We design fast turn-around tailored packages of solid state studies for small organic molecules and peptides to identify the best solid forms, polymorphs, salts/co-crystals and amorphous dispersions, to overcome developability issues and enhance the intellectual property rights over a compound.
Polymorphism is the ability of a particular compound to crystallize in several different molecular arrangements. The polymorphic form is very relevant as it affects the solubility and potentially the bioavailability of the drug.
Using a broad range of techniques and conditions, we explore the “solid state space”, identify the most stable form, including possible solvates or hydrates, and provide the optimal form for progression. The size and scope of our screens are dependent on our client’s requirements and budget, and our services will be flexible to deal with these.
Salt/Co-crystal Screening and Selection
Seeks to identify multicomponent solid forms with improved properties using pharmaceutically acceptable counterions/co-formers. We select the best solid form based on properties, such as crystallinity, hygroscopicity and both chemical and physical stability. Intellectual property over a particular Active Pharmaceutical Ingredient (API) can also be significantly strengthened by locating developable salt or co-crystal forms.
Offers a development option for crystalline materials with poor aqueous solubility using amorphous materials, including amorphous solid dispersions, which can exceed the saturation solubility of their crystalline counterparts.

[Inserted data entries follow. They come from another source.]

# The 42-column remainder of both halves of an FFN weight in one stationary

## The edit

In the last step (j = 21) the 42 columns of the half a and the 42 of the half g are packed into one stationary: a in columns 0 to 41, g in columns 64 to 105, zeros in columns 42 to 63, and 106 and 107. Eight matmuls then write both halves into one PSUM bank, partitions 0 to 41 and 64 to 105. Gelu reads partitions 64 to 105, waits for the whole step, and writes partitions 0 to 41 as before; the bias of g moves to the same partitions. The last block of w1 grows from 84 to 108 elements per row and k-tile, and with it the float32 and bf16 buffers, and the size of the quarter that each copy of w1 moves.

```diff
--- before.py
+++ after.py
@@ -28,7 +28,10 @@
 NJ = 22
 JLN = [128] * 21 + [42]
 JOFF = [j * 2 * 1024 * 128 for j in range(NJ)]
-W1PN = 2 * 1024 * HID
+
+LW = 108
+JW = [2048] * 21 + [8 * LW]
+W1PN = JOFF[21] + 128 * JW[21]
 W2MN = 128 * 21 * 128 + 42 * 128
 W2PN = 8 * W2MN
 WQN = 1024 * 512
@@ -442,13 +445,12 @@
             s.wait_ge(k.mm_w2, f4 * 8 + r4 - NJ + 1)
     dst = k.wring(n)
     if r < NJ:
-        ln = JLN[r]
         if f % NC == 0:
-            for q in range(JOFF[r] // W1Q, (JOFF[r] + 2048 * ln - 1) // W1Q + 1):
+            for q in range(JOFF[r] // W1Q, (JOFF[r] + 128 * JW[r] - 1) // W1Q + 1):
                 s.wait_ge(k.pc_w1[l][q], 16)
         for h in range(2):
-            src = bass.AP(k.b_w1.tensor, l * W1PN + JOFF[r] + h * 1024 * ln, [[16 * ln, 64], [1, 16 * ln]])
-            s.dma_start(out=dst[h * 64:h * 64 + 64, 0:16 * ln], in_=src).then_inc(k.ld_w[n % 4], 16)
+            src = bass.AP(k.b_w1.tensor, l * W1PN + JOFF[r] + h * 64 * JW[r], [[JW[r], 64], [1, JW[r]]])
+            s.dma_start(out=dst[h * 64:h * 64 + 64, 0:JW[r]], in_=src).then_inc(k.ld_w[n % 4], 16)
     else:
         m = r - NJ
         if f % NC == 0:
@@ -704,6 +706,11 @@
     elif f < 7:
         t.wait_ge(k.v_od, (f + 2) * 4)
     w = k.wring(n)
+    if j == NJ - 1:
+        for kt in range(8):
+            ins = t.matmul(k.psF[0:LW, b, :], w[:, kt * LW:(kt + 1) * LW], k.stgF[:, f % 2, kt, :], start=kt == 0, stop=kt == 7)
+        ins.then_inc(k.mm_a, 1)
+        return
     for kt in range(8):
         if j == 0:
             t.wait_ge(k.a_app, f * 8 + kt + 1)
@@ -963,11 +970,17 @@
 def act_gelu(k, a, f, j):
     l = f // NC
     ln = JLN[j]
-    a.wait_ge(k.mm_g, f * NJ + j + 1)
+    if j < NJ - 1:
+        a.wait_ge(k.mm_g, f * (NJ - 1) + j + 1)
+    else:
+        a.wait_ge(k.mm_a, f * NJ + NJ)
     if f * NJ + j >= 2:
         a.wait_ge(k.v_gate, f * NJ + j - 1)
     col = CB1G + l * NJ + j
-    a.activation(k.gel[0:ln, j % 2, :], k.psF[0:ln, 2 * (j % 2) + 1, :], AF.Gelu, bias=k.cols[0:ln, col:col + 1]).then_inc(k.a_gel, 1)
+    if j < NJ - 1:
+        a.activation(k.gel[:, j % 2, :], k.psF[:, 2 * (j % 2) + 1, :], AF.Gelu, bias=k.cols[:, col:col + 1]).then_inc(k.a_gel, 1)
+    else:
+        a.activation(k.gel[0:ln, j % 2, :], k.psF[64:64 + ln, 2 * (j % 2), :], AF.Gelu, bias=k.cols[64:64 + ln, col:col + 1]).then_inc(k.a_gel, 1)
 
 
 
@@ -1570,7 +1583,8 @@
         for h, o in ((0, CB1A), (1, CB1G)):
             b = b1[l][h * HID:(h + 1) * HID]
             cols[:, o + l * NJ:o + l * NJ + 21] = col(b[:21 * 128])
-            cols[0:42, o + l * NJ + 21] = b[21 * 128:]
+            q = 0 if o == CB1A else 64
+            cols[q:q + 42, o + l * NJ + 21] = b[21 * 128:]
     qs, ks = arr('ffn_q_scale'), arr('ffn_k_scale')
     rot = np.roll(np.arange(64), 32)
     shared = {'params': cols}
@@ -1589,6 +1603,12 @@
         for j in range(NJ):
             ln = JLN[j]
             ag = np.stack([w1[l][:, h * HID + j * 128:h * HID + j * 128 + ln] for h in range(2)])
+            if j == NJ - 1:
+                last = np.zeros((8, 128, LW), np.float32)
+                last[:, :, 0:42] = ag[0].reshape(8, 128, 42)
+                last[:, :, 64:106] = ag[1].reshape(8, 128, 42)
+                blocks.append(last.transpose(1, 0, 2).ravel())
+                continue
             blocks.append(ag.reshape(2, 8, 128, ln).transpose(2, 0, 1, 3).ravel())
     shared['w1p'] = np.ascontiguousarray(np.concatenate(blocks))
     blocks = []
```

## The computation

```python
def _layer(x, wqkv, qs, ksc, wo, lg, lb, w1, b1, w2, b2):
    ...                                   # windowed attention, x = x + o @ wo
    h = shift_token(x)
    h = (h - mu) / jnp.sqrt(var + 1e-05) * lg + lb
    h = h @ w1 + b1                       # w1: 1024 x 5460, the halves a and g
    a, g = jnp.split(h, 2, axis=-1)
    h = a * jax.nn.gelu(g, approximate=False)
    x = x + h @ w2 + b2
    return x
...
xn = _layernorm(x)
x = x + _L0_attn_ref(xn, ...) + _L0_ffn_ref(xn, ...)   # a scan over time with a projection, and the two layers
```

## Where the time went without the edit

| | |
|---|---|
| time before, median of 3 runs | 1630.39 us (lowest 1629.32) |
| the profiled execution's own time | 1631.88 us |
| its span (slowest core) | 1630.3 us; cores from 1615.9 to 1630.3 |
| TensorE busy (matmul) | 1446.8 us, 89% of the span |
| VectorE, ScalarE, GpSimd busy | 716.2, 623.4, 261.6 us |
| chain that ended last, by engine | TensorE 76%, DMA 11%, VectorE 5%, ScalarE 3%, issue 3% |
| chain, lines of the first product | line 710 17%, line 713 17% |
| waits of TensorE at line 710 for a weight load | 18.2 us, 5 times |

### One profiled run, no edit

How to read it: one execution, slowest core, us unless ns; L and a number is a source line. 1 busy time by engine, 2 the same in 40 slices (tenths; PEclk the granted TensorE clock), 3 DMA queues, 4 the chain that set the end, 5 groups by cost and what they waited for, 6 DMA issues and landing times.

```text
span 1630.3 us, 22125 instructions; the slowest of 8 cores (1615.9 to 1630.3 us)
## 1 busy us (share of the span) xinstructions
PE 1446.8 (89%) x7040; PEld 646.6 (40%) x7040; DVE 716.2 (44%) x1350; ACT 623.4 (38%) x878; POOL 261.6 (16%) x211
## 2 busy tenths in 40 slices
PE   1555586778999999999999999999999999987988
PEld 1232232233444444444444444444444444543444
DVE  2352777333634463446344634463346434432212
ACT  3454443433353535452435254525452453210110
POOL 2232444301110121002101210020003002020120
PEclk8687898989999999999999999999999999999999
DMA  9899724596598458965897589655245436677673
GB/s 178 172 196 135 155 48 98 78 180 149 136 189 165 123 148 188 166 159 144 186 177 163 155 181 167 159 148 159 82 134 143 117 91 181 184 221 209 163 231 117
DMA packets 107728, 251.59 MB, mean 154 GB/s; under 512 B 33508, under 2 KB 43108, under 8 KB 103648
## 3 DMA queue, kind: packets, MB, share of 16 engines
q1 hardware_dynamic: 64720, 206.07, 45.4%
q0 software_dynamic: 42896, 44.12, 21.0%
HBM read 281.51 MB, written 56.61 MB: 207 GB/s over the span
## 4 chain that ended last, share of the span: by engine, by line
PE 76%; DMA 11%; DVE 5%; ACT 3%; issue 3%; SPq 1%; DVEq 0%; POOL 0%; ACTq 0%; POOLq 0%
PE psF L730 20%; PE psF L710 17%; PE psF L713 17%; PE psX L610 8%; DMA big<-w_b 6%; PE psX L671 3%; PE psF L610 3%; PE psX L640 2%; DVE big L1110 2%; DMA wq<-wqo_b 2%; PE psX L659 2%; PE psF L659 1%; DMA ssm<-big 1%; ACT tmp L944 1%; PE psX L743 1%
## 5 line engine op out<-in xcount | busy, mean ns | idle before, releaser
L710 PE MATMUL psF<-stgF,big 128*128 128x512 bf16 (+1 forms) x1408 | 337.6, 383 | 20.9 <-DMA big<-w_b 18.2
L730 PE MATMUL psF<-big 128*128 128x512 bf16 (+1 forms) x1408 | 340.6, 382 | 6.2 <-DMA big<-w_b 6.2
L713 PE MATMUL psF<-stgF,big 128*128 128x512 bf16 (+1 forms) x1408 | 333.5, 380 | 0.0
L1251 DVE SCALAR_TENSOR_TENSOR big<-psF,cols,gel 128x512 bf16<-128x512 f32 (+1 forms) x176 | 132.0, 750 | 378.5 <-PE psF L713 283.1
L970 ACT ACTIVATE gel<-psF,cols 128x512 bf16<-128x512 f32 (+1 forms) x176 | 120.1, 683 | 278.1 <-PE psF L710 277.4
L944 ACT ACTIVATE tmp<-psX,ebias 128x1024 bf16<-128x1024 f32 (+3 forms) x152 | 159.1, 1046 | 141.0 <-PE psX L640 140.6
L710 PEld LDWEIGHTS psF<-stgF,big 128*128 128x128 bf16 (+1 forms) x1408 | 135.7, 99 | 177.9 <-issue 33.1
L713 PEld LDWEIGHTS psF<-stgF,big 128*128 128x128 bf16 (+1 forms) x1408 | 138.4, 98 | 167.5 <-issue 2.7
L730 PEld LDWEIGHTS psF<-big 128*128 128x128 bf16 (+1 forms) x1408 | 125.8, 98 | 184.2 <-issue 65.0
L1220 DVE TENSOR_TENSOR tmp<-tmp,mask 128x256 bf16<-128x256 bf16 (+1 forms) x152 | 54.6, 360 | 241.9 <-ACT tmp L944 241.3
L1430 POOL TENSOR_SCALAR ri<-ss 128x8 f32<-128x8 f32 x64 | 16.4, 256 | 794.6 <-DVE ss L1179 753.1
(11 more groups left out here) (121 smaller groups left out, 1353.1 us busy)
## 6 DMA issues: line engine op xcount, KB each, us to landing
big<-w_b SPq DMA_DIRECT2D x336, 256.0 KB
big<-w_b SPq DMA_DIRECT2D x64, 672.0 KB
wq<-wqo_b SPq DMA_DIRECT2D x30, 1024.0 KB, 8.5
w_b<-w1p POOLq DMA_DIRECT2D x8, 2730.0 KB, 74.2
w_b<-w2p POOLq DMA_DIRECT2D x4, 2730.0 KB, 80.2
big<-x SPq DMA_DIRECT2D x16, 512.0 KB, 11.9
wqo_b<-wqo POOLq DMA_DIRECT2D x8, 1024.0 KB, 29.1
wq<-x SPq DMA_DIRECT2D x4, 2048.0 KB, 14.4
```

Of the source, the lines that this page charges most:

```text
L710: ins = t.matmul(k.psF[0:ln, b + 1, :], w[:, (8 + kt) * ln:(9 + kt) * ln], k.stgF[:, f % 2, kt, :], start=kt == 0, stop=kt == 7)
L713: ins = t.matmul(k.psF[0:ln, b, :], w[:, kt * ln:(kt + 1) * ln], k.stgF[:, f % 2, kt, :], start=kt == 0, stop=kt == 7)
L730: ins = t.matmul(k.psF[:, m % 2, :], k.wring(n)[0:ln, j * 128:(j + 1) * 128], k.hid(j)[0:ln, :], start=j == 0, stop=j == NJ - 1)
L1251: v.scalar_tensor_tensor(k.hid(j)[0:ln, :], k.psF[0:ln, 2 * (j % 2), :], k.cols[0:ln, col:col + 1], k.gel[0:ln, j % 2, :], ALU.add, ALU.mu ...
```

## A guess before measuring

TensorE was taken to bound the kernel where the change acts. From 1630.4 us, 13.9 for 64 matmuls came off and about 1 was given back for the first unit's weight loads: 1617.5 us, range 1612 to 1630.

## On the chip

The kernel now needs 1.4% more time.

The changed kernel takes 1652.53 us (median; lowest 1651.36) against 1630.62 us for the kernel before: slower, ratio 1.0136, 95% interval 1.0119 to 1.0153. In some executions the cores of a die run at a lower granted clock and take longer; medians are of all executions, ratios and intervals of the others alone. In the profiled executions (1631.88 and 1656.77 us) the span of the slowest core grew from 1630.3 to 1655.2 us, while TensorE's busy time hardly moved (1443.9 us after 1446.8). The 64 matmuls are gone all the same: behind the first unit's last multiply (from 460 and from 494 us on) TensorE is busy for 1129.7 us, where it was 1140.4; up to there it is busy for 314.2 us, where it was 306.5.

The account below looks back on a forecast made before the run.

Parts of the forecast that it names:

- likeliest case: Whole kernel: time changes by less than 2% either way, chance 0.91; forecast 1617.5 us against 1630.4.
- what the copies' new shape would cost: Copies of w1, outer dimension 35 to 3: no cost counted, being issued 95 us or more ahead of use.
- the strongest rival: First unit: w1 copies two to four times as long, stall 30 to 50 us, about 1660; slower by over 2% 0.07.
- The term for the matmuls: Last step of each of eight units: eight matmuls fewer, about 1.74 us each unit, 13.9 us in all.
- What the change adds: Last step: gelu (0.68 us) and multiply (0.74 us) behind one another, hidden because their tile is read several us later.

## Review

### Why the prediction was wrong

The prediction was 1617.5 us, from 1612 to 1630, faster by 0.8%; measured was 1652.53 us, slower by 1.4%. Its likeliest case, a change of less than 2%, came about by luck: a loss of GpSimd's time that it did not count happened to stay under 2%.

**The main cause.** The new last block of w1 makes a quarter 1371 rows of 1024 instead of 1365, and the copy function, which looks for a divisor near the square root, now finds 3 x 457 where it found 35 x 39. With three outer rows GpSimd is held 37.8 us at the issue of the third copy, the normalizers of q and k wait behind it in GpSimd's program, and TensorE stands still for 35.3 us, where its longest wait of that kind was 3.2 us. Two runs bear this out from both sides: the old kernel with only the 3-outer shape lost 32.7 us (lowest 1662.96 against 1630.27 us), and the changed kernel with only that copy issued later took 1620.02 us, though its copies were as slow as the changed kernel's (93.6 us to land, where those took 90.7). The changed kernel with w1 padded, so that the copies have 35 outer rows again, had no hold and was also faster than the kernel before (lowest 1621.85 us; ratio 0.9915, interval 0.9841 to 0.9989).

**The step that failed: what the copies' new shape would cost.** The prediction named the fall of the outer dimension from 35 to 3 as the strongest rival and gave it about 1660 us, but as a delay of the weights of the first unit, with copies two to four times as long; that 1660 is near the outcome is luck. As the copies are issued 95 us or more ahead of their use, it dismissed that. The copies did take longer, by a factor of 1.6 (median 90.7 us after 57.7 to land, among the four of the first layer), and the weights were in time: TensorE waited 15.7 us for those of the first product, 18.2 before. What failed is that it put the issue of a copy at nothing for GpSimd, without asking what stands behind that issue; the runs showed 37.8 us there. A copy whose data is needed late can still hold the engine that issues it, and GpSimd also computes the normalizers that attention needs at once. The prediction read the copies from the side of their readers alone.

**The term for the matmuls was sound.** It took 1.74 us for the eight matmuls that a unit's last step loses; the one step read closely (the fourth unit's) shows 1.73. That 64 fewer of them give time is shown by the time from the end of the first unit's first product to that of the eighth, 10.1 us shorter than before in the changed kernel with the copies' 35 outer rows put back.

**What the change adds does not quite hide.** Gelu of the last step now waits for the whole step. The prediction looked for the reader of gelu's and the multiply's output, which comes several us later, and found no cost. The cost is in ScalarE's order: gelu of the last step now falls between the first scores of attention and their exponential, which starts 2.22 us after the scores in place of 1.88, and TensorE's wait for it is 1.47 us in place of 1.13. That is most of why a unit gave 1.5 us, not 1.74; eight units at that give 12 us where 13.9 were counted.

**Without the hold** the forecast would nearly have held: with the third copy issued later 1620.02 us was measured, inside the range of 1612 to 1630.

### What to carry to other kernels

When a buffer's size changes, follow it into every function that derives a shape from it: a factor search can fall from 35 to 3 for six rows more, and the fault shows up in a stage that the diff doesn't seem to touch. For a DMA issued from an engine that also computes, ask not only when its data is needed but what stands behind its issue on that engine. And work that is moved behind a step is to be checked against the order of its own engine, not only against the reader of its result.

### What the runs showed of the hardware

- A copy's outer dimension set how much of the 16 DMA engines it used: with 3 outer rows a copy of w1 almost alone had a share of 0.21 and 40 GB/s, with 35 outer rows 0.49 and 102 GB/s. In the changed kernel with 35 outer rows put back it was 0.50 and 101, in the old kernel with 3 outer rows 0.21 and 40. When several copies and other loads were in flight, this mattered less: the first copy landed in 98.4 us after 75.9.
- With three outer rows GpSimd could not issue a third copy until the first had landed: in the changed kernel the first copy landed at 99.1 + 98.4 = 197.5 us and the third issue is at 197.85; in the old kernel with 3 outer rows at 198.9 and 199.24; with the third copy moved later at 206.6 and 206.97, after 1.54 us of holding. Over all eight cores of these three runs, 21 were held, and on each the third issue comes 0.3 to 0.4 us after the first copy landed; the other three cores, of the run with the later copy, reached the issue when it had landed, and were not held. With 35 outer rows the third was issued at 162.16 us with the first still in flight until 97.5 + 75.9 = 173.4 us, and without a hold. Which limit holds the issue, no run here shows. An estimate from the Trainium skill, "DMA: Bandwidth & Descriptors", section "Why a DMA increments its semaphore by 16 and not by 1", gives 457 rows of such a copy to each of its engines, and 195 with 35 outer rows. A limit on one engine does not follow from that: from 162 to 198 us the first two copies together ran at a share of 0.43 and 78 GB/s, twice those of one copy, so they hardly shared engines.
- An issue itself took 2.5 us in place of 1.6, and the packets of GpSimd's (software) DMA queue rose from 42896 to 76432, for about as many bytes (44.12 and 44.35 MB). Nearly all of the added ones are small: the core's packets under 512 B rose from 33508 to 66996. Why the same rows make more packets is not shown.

Our dedicated studies are aimed at enhancing the properties such as dissolution rate and solubility, and thus increased bioavailability.
Discovery Screens and Crystal growth screens
Discovery Screens, early-stage screens with limited material and rapid delivery timelines, during candidate nomination to early development. Crystal growth screens, specially designed for full crystal structure and absolute structure determination of drug candidates and their solid forms.